[PATCH] D156312: [analyzer] Upstream BitwiseShiftChecker

DonĂ¡t Nagy via Phabricator via cfe-commits cfe-commits at lists.llvm.org
Wed Aug 9 04:39:57 PDT 2023


donat.nagy planned changes to this revision.
donat.nagy marked 5 inline comments as done.
donat.nagy added a comment.

I'll soon upload a refactored version.



================
Comment at: clang/docs/analyzer/checkers.rst:44-50
+Moreover, if the pedantic mode is activated by
+``-analyzer-config core.BitwiseShift:Pedantic=true``, then this checker also
+reports situations where the _left_ operand of a shift operator is negative or
+overflow occurs during the right shift of a signed value. (Most compilers
+handle these predictably, but the C standard and the C++ standards before C++20
+say that they're undefined behavior. In the C++20 standard these constructs are
+well-defined, so activating pedantic mode in C++20 has no effect.)
----------------
steakhal wrote:
> I believe shifting out the "sign bit" is UB because the representation of the signed integer type was not defined.
> Prior C++20 (?), it was allowed to represent signed integer types as `two's-complement` (virtually every platform uses this), `one's complement`, `sign-magnitude`. [[ https://en.wikipedia.org/wiki/Signed_number_representations | Wiki ]].
> And it turns out, all these three representations behave differently with negative values.
> Check out [[ https://youtu.be/JhUxIVf1qok?t=2089 | JF's talk ]] from 2018 about this.
> 
> I'd need to think about the relevance of C++20 in this context, but here is what I think of now:
> My idea is that the observed behavior is not influenced by the "standard", rather by the time we released C++20, they realized that no actual platform uses weird signed integer representations.
> Given this observation, I'd argue that we shouldn't have this flag at all.
Thanks for the background information! I knew the rough outlines of the situation, but your links provided interesting details.

I agree that the non-pedantic mode is the "sane mode" that reflects the real behavior of the hardware; but the standards (with the exception of C++20) explicitly declare that signed shift overflow and shifting negative values is UB and there may be secondary requirements like [[ https://wiki.sei.cmu.edu/confluence/display/c/INT32-C.+Ensure+that+operations+on+signed+integers+do+not+result+in+overflow | SEI-CERT rule INT32-C  ]] that demand compliance to the standards.

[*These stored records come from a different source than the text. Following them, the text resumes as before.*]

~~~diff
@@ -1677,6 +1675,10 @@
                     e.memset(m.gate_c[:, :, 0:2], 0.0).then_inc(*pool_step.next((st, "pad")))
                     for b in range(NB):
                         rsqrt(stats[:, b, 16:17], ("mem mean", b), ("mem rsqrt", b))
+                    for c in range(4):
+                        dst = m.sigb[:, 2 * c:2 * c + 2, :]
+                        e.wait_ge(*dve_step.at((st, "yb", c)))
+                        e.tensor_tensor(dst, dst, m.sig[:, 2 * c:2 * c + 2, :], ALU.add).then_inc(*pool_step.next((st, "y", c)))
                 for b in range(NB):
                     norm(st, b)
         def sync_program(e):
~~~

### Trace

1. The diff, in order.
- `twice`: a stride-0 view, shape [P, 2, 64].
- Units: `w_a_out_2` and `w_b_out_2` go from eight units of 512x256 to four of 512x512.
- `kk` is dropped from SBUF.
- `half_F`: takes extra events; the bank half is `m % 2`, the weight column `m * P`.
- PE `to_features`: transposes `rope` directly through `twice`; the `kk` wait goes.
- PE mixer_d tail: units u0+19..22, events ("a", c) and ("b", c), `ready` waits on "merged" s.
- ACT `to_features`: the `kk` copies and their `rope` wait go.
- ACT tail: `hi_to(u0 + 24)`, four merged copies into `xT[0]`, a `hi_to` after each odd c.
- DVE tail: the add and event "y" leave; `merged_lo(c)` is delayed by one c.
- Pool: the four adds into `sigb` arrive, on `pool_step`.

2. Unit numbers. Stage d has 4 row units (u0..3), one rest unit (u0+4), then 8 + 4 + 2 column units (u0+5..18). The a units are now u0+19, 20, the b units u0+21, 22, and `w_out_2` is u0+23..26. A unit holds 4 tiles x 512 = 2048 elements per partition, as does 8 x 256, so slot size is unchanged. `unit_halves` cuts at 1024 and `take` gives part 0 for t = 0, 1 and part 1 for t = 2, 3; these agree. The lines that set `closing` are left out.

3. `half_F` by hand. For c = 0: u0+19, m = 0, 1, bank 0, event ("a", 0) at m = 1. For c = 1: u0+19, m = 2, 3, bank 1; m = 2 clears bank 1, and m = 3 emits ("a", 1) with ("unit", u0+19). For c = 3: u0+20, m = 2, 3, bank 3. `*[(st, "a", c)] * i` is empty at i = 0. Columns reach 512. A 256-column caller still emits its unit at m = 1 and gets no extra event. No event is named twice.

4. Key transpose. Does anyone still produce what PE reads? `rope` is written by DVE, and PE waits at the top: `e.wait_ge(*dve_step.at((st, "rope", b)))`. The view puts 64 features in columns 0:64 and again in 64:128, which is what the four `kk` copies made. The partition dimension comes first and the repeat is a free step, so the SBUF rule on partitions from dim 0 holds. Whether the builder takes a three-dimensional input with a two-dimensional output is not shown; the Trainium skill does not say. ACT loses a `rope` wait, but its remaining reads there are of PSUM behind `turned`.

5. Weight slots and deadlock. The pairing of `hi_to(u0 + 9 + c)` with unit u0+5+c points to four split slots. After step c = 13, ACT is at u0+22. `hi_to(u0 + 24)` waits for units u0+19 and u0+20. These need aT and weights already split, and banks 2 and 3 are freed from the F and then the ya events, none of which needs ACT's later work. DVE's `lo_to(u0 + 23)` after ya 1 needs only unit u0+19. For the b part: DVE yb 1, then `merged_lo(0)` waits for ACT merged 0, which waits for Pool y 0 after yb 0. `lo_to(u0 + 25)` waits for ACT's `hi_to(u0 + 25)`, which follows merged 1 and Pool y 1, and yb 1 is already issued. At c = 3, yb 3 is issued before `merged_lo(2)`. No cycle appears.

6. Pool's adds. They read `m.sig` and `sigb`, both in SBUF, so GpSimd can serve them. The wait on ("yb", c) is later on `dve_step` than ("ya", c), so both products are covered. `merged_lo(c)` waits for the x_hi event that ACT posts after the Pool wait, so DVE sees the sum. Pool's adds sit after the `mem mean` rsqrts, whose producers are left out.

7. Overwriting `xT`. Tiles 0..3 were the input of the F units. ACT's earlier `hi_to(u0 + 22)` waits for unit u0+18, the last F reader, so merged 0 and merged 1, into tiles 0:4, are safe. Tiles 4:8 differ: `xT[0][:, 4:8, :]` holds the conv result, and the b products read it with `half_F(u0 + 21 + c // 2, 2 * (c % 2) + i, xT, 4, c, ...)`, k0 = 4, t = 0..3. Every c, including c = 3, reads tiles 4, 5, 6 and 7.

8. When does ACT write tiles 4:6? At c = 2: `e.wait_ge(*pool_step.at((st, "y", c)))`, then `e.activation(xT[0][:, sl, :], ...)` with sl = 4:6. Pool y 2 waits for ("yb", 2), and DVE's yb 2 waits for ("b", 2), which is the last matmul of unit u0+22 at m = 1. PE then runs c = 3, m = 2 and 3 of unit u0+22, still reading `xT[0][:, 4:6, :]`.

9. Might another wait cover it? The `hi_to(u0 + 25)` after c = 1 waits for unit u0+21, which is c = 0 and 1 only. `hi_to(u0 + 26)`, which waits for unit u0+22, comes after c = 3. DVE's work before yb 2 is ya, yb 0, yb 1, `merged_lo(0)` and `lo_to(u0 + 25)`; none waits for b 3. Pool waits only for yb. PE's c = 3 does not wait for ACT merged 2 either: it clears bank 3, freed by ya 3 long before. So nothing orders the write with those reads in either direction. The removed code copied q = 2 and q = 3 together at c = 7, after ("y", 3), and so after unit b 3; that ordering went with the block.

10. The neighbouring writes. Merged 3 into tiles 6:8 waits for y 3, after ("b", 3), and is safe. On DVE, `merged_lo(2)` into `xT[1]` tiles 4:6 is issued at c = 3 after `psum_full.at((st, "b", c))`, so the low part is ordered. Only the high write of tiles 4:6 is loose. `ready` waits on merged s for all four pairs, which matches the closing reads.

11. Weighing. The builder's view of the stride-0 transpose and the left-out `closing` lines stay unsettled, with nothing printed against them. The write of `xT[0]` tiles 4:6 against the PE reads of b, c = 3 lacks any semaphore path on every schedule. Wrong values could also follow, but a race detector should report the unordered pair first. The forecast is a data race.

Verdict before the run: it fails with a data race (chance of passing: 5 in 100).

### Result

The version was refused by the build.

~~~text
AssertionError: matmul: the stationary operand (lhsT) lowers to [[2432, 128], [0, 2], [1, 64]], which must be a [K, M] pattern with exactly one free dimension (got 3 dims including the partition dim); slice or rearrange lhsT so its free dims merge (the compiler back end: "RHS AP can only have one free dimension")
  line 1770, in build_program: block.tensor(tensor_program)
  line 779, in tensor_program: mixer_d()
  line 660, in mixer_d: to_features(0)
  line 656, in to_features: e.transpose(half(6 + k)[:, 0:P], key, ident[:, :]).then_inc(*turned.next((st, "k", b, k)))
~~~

I don't think that I'd spend time on implementing pedantic mode because there are more important things to do, but as we already have this feature, I think we should release it as an off-by-default option.



================
Comment at: clang/docs/analyzer/checkers.rst:81
+
+Ensure the shift operands are in proper range before shifting.
+
----------------
steakhal wrote:
> We should exactly elaborate on what "proper" means here.
What would you suggest? I could try to write a slightly longer suggestion, but I don't want to repeat the same conditions that I listed above the code example.


================
Comment at: clang/lib/StaticAnalyzer/Checkers/BitwiseShiftChecker.cpp:142
+                                              BinaryOperator::Opcode Comparison,
+                                              long long Limit) {
+  SValBuilder &SVB = Ctx.getSValBuilder();
----------------
steakhal wrote:
> One does not frequently see the `long long` type.
> Do you have a specific reason why `int` or `unsigned` wouldn't be good?
I inherited this type choice from old code and didn't think much about it. My guess is that `LimitVal` needs to be a signed integer (because e.g. `-1 < 0u` would be evaluated to false) and it's a `long long` because that's guaranteed to represent all `unsigned` values. (However, the actual values of `Limit` are very small.)

I'll probably use `int` for `Limit` and `LimitVal` with some comments to clarify the reason for this type choice.


================
Comment at: clang/lib/StaticAnalyzer/Checkers/BitwiseShiftChecker.cpp:152-156
+    if (!StTrue) {
+      // We detected undefined behavior (the caller will report it).
+      State = StFalse;
+      return false;
+    }
----------------
steakhal wrote:
> Generally, I don't favor mutating member functions.
> It makes it harder to track how we ended up with a given State.
> 
I also agree that mutating member functions are often problematic and may make the code more difficult to understand.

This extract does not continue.